Dataset items
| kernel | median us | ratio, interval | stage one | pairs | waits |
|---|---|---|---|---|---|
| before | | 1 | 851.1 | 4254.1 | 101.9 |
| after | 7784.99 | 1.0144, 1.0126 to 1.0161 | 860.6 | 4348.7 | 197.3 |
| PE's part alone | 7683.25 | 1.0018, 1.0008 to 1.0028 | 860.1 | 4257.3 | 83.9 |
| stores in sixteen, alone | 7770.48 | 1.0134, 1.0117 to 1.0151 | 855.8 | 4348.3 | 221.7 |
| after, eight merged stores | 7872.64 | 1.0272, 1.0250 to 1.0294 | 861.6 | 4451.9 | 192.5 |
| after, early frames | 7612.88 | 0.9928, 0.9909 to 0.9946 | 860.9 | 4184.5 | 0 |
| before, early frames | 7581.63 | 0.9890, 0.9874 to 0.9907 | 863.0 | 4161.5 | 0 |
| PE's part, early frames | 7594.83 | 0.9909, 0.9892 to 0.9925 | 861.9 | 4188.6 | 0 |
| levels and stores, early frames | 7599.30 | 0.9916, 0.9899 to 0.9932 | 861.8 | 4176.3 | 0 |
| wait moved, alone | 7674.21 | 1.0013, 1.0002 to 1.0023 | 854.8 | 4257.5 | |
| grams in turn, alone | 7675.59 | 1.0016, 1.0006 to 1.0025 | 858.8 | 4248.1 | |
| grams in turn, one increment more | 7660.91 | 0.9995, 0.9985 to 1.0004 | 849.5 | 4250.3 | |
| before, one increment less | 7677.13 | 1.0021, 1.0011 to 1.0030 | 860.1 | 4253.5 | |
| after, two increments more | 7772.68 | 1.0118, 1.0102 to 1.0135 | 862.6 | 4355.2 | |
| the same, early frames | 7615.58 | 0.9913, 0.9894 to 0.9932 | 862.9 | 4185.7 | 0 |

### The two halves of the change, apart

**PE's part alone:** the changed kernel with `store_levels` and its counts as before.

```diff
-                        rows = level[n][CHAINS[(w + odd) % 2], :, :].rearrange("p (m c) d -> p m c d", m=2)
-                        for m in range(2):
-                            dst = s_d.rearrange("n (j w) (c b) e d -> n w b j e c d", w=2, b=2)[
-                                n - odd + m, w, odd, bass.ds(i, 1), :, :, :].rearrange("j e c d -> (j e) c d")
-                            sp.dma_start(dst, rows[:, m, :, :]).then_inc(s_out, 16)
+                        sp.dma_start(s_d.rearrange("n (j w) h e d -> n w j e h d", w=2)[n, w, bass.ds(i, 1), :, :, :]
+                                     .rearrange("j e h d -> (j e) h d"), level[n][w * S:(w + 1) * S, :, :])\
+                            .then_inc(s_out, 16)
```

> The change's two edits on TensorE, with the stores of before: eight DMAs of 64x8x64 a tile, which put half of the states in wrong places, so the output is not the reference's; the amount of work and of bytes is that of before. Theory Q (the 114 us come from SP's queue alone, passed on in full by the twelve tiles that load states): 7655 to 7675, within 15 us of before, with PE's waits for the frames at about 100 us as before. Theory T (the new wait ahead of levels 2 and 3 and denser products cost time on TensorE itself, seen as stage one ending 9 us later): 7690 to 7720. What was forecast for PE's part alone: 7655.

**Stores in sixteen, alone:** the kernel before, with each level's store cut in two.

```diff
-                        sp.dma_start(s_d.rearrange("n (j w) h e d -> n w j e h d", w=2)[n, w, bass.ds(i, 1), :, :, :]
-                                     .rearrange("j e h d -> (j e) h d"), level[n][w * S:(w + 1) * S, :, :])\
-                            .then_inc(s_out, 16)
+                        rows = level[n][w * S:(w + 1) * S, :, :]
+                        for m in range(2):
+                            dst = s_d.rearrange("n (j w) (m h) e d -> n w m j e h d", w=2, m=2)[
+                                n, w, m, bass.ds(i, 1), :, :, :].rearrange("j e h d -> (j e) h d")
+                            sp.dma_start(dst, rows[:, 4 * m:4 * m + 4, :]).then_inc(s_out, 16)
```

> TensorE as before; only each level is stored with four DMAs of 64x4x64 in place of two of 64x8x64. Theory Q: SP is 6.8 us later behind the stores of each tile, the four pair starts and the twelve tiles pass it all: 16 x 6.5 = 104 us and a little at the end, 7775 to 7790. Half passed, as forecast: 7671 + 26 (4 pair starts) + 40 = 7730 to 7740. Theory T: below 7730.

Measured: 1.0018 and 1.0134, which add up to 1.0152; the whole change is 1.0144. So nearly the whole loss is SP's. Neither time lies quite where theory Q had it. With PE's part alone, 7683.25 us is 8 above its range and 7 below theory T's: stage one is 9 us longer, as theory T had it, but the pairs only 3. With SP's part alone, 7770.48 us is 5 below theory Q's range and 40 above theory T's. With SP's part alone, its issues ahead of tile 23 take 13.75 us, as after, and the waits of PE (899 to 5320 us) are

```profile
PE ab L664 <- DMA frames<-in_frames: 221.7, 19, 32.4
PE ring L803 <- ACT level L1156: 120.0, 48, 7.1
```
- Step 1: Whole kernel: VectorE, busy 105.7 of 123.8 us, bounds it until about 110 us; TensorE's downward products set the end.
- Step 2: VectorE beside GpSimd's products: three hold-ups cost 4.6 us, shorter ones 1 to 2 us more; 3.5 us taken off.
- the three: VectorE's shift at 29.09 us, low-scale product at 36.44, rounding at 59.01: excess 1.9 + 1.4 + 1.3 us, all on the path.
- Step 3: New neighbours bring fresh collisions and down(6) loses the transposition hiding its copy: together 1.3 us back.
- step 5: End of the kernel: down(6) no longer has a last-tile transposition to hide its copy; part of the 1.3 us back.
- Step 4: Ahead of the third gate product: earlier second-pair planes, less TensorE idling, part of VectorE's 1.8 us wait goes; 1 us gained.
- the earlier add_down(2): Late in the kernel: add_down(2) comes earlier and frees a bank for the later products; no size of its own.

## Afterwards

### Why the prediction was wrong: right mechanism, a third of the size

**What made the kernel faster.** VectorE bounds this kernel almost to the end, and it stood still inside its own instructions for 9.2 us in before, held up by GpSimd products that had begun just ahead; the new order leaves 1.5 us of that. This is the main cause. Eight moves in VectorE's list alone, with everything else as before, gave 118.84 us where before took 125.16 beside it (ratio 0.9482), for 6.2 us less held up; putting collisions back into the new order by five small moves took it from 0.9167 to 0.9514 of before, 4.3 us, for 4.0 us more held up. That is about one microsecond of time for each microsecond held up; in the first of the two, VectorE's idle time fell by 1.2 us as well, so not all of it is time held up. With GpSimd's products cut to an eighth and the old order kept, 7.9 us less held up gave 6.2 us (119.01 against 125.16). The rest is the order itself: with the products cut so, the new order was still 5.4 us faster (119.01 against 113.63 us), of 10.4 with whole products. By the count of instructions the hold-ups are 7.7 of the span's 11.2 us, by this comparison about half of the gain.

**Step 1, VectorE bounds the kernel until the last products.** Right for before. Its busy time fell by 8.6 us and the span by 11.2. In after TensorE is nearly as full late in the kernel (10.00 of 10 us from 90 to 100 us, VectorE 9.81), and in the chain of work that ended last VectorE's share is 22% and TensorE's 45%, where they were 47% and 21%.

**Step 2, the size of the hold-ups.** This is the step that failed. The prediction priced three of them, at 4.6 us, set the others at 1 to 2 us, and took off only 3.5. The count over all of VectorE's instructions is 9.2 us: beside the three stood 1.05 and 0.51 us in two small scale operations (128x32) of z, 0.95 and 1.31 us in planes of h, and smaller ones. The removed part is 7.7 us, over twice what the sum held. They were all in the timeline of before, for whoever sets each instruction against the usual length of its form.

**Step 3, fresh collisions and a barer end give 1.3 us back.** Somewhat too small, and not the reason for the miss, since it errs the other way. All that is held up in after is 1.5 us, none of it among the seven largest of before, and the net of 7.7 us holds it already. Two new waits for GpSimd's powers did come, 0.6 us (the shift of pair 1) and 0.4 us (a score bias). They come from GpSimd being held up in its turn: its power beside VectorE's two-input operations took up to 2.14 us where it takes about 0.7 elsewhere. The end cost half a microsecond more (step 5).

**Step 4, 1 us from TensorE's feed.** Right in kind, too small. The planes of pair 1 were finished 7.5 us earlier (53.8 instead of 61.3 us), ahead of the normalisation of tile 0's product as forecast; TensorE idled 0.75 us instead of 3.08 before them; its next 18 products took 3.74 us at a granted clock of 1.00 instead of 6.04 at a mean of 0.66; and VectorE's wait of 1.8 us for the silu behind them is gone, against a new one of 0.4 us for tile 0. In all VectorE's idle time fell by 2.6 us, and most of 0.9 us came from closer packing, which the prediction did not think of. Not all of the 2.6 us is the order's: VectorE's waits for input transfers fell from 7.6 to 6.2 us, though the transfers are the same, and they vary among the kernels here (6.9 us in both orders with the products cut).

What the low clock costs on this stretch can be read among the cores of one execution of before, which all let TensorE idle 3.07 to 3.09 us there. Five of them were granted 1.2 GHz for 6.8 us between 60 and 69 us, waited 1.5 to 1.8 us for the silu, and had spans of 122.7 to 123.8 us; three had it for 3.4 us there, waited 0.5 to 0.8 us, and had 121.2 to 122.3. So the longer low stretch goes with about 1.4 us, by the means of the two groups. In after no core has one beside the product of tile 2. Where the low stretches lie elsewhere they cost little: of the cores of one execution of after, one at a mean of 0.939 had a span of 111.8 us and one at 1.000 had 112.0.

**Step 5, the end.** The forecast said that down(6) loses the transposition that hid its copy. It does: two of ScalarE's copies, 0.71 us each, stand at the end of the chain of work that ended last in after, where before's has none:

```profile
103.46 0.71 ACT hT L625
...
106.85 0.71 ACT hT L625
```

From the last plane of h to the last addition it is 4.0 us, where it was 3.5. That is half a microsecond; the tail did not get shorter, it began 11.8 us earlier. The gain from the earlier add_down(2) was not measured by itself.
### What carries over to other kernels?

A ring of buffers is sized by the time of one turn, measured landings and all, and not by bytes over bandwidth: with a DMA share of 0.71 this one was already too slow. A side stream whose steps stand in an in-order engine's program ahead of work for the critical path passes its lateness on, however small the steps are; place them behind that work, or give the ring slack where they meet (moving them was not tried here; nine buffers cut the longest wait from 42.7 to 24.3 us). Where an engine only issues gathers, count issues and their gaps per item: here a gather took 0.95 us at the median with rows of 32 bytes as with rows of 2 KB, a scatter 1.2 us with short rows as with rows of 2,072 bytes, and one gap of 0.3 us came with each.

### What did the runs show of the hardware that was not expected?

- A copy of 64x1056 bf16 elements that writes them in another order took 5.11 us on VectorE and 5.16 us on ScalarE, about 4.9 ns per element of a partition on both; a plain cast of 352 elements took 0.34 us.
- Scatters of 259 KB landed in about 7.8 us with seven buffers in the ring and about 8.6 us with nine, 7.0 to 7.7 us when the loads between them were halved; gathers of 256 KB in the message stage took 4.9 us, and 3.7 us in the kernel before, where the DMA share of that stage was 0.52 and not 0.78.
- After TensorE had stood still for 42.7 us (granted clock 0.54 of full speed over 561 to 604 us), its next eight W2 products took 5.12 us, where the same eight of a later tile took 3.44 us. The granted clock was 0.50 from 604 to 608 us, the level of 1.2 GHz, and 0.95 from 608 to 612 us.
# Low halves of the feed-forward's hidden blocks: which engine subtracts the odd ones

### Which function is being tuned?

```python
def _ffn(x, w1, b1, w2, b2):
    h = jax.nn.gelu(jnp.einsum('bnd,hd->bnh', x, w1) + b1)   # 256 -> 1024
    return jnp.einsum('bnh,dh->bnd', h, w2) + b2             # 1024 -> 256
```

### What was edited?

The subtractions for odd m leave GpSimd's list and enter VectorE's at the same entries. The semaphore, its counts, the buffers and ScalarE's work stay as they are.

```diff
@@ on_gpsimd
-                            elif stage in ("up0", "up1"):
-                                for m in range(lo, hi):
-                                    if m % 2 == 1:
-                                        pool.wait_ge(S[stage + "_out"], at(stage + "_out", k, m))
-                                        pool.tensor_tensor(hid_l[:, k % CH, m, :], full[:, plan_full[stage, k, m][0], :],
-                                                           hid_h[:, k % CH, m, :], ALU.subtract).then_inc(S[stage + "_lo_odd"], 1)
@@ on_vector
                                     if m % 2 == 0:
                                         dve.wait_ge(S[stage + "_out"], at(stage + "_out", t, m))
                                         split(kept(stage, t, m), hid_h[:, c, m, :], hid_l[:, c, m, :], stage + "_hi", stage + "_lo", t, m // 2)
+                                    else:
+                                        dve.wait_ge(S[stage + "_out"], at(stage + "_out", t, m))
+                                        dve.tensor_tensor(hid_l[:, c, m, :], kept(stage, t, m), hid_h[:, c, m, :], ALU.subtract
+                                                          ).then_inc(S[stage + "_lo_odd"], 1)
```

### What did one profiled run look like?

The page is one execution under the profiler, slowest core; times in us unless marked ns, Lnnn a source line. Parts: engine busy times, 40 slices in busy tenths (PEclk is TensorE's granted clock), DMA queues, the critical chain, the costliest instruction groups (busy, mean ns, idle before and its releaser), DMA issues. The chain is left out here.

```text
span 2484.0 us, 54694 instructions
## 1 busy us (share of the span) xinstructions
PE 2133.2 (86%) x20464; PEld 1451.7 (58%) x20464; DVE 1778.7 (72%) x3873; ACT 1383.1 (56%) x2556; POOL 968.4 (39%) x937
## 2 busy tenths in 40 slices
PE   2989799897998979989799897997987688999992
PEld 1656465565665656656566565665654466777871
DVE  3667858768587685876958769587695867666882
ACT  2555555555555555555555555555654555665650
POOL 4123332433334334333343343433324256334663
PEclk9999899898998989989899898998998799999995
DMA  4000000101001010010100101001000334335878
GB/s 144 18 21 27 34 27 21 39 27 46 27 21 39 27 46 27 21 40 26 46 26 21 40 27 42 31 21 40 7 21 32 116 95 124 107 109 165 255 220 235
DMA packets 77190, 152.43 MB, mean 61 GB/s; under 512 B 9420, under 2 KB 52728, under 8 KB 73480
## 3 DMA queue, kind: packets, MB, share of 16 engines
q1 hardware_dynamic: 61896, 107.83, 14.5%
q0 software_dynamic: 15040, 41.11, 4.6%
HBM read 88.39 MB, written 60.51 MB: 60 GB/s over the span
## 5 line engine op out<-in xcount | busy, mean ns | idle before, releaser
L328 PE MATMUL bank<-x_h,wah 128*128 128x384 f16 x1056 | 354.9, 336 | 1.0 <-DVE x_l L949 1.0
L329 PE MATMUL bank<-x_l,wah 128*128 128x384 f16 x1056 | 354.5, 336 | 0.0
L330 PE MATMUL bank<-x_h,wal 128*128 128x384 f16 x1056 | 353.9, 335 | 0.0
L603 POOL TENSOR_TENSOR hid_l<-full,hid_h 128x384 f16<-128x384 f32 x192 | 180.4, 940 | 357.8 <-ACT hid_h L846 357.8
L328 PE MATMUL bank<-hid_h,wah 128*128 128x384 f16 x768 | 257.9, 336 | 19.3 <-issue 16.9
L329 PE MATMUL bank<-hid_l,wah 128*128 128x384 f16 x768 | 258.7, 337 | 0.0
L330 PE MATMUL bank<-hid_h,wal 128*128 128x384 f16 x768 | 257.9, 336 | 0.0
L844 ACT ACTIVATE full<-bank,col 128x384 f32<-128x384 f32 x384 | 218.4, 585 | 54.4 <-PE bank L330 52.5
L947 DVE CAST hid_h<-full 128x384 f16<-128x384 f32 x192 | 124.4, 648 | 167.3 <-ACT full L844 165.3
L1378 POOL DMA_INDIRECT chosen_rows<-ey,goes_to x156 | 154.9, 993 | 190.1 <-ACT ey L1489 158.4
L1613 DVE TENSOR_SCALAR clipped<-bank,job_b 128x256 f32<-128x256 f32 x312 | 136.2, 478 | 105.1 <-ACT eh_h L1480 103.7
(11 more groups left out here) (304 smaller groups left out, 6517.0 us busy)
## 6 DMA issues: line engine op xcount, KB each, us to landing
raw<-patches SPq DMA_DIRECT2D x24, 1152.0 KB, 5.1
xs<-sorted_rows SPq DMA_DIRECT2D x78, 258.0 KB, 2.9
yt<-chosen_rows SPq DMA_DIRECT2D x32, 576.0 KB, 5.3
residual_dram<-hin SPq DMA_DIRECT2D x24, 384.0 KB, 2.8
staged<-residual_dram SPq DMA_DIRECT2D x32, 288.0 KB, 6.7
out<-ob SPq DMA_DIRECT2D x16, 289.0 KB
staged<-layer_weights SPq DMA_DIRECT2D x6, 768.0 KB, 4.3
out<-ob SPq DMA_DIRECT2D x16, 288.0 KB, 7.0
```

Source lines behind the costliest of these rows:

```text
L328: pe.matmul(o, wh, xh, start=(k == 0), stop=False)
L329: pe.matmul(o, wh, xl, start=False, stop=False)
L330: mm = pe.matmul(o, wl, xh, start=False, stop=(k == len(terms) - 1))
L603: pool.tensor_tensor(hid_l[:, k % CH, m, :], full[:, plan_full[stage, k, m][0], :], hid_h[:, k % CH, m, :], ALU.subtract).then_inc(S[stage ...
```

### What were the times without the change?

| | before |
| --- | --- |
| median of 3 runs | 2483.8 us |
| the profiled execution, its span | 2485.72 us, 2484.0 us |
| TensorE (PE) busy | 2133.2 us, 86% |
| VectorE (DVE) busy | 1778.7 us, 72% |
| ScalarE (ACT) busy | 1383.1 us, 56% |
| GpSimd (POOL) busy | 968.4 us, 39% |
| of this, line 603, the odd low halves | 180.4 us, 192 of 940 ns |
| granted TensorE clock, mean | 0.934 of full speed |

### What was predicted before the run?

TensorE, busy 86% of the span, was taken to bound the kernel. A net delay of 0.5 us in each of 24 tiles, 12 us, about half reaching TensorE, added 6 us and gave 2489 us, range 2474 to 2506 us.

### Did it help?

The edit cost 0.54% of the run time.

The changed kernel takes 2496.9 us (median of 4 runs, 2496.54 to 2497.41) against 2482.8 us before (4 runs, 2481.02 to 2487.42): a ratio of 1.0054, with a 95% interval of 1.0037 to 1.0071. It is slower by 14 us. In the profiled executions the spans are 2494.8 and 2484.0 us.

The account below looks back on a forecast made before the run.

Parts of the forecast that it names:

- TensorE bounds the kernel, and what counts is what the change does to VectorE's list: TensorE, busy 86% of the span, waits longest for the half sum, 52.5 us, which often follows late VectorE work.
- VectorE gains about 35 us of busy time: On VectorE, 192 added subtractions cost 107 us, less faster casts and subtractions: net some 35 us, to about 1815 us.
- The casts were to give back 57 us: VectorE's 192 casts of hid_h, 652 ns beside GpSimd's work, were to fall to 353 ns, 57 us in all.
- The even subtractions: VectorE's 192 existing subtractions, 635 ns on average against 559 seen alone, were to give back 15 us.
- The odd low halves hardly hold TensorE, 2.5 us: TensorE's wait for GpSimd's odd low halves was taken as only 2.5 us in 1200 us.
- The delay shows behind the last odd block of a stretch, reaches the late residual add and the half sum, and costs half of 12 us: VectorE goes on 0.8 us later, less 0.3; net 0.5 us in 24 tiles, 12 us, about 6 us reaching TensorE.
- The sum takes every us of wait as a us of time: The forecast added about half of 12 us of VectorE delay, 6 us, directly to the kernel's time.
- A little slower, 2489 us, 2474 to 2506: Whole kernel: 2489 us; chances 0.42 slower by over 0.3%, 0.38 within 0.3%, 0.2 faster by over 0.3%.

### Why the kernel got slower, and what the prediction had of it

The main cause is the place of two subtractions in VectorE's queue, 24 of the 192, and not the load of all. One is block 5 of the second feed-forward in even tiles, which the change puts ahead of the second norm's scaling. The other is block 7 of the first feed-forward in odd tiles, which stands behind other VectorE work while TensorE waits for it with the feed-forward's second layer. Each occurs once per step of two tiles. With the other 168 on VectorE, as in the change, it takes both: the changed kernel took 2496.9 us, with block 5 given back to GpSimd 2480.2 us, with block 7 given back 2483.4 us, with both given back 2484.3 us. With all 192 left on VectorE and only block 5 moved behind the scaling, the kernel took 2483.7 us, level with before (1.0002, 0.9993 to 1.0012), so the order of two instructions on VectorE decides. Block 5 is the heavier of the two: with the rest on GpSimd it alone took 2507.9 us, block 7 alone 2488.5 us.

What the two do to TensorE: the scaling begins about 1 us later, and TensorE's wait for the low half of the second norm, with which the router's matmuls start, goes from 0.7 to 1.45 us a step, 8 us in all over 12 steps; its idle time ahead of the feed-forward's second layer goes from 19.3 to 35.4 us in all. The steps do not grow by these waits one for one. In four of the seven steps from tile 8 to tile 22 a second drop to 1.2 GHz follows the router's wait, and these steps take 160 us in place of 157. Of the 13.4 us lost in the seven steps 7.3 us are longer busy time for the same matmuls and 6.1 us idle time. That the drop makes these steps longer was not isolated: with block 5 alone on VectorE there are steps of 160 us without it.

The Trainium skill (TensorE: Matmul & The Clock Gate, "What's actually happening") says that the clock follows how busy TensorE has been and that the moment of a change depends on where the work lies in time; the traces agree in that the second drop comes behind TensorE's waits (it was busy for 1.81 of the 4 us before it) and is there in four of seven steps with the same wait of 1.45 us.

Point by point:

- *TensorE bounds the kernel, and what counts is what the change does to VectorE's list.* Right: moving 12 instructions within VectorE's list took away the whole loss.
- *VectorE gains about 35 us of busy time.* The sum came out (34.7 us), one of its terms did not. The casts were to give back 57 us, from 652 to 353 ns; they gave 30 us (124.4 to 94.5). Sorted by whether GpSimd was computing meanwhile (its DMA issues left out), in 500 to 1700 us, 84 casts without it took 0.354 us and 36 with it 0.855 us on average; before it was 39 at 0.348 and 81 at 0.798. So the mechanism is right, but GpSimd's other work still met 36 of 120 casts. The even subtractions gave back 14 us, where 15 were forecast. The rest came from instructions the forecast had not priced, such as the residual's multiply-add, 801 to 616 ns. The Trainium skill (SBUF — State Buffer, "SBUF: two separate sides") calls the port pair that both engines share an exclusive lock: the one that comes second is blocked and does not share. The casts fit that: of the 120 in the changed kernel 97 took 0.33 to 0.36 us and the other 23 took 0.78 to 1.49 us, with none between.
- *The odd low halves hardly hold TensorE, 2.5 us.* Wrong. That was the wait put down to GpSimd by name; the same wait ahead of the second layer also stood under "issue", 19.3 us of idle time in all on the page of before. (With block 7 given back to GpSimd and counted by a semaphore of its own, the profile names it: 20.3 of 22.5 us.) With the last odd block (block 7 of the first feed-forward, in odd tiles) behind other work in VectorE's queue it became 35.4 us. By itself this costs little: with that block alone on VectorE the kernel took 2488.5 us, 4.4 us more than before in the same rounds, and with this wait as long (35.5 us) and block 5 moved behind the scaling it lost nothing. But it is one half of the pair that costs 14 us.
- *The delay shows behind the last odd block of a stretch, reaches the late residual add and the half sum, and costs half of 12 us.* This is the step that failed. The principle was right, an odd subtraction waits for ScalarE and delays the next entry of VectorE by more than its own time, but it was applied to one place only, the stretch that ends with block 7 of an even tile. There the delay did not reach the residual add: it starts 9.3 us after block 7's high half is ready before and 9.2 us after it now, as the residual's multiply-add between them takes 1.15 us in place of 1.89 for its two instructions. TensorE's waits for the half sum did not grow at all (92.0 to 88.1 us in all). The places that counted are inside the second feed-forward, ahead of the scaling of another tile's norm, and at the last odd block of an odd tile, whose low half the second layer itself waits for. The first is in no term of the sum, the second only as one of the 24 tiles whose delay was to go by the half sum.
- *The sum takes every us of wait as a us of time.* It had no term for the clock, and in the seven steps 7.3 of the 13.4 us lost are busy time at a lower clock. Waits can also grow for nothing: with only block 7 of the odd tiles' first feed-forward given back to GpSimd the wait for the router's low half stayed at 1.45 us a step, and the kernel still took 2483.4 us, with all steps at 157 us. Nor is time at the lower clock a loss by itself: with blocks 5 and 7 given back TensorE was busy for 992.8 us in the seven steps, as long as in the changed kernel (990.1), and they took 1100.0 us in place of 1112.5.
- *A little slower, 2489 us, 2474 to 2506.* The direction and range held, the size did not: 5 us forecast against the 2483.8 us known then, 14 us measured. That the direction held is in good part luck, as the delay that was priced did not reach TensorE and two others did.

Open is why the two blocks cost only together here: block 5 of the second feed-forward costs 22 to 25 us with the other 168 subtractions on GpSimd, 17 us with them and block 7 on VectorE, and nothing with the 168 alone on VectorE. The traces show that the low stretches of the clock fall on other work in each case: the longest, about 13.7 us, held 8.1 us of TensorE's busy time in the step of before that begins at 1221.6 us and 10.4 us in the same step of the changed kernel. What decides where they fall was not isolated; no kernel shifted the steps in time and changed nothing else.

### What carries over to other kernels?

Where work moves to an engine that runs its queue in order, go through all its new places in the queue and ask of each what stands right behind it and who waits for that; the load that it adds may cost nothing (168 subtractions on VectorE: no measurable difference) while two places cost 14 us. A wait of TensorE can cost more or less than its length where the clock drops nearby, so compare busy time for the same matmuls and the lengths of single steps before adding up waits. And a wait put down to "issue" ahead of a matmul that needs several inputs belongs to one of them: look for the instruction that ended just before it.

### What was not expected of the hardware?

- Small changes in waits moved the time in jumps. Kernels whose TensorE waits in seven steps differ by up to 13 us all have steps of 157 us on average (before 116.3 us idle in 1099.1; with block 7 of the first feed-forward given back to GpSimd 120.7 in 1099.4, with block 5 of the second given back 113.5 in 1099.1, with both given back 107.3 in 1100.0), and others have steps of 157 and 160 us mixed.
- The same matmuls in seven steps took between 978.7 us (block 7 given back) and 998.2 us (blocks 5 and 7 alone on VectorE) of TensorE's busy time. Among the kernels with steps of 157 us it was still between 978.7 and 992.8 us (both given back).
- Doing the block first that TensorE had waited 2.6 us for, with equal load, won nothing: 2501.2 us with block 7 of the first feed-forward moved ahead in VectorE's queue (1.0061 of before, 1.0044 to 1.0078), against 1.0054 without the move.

WHAT THIS TASK INVOLVES => Start at the first line of the data above. Stop after the line containing "4257.3 | 83.9 |", reproducing each line exactly and adding nothing.

RESPONSE BELOW =>
| kernel | median us | ratio, interval | stage one | pairs | waits |
|---|---|---|---|---|---|
| before | | 1 | 851.1 | 4254.1 | 101.9 |
| after | 7784.99 | 1.0144, 1.0126 to 1.0161 | 860.6 | 4348.7 | 197.3 |
| PE's part alone | 7683.25 | 1.0018, 1.0008 to 1.0028 | 860.1 | 4257.3 | 83.9 |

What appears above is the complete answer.